╭──
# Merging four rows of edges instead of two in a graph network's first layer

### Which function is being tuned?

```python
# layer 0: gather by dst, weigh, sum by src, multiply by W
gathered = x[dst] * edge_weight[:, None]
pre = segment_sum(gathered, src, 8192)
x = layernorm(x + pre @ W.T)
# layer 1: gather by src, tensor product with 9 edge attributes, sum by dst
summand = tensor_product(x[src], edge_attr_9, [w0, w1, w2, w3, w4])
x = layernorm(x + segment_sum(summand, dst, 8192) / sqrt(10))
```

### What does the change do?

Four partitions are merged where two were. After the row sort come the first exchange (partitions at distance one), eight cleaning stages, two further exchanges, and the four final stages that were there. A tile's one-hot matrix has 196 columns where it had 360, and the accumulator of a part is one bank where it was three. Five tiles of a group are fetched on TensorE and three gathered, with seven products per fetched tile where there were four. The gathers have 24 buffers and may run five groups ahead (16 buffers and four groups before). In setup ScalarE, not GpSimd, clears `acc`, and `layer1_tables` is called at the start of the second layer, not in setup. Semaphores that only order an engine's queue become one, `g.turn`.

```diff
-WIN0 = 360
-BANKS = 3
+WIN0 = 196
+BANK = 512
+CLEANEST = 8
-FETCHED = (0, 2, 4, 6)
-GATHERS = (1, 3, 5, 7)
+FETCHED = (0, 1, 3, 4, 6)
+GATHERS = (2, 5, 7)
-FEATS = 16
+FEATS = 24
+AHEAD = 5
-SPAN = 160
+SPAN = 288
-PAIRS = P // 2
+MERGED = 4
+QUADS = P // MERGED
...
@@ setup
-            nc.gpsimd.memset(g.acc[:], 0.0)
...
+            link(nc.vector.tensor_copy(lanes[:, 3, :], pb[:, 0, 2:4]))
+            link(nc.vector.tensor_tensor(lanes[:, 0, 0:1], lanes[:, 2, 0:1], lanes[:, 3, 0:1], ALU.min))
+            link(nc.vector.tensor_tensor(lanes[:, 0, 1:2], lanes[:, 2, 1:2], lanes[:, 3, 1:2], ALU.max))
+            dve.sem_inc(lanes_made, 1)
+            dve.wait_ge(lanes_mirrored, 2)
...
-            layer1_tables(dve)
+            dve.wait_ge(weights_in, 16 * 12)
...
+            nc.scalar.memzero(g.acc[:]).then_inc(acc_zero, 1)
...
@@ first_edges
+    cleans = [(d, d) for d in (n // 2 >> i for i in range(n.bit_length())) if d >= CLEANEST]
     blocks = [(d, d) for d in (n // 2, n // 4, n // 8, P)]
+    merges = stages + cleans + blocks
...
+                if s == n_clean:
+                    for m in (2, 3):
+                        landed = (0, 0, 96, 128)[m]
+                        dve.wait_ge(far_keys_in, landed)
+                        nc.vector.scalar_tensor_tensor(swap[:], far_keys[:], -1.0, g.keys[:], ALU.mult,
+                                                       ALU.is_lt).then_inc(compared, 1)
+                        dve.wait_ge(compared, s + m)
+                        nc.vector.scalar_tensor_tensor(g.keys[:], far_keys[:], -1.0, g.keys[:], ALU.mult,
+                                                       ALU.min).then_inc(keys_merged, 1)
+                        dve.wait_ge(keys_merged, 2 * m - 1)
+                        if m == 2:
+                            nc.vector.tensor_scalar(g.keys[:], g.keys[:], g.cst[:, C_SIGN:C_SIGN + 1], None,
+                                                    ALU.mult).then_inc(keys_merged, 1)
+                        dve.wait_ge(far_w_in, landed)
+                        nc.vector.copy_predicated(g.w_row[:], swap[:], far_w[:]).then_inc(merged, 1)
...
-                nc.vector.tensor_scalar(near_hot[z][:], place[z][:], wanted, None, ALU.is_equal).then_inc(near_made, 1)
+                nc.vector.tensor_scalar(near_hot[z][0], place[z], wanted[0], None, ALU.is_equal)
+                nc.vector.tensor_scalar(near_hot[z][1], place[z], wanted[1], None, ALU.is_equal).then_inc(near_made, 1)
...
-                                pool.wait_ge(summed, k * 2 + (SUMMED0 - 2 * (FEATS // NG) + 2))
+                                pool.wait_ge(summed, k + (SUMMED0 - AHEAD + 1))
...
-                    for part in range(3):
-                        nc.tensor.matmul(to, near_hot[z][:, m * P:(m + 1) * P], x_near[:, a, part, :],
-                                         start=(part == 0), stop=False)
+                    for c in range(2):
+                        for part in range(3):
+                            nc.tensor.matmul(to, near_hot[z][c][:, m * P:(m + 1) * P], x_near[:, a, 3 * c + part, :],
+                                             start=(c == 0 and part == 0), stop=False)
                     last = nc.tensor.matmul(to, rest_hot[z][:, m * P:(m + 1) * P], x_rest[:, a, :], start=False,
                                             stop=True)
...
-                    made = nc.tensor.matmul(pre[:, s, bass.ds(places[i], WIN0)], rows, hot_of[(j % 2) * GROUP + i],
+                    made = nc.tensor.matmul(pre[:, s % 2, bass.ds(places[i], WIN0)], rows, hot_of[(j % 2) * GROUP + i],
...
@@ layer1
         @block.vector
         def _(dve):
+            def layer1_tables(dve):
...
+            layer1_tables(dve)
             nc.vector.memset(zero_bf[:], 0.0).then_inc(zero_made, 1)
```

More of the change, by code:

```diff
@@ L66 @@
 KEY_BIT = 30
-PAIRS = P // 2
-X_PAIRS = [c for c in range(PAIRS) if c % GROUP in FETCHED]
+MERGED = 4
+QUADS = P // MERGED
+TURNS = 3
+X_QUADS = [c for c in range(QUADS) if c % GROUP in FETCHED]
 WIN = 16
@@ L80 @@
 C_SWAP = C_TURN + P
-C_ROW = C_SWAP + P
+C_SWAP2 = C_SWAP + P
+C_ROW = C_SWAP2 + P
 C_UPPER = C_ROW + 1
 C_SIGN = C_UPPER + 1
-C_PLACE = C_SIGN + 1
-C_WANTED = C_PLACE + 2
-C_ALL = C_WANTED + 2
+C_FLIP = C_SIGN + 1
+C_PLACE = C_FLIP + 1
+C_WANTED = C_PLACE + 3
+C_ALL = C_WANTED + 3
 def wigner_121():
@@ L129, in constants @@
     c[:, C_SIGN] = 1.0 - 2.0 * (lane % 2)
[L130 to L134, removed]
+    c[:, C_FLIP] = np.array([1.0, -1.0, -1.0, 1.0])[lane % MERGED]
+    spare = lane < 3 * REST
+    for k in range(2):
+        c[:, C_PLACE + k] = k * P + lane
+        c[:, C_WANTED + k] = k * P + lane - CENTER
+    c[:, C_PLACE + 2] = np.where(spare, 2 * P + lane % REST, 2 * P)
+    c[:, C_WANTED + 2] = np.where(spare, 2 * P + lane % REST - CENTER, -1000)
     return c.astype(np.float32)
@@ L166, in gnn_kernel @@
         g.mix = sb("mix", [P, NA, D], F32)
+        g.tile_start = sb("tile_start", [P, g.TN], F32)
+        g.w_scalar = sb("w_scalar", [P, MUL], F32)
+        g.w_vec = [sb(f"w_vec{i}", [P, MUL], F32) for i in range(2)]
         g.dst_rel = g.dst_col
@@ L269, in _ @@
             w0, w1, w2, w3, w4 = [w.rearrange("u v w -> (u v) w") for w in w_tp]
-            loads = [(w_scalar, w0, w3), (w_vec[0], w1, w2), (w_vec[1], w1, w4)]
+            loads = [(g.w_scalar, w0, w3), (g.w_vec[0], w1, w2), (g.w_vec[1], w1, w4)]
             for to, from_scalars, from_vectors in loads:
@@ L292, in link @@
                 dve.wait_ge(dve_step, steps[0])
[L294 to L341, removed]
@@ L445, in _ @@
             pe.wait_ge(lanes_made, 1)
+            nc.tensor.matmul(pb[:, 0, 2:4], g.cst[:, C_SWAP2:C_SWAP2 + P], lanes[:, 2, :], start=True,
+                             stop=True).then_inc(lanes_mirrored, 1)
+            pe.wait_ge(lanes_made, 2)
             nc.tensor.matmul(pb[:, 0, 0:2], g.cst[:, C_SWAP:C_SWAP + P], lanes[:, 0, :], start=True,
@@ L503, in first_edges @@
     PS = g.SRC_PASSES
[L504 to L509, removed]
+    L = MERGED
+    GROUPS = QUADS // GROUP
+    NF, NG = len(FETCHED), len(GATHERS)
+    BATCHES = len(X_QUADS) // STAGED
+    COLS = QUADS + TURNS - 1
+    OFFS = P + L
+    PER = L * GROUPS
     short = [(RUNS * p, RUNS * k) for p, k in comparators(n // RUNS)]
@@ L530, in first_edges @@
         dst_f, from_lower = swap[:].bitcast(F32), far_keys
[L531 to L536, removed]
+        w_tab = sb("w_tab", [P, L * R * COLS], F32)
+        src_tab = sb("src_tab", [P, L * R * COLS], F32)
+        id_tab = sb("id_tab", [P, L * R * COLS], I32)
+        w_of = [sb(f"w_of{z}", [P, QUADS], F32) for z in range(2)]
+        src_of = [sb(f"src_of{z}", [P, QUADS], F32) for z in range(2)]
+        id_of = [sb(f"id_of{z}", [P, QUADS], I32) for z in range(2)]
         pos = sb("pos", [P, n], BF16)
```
╰──
**ASSIGNMENT**
Reproduce the entries exactly, starting at their first line and stopping after the line with "### What does the change do?".

**WRITTEN SOLUTION**
# Merging four rows of edges instead of two in a graph network's first layer

### Which function is being tuned?

```python
# layer 0: gather by dst, weigh, sum by src, multiply by W
gathered = x[dst] * edge_weight[:, None]
pre = segment_sum(gathered, src, 8192)
x = layernorm(x + pre @ W.T)
# layer 1: gather by src, tensor product with 9 edge attributes, sum by dst
summand = tensor_product(x[src], edge_attr_9, [w0, w1, w2, w3, w4])
x = layernorm(x + segment_sum(summand, dst, 8192) / sqrt(10))
```

### What does the change do?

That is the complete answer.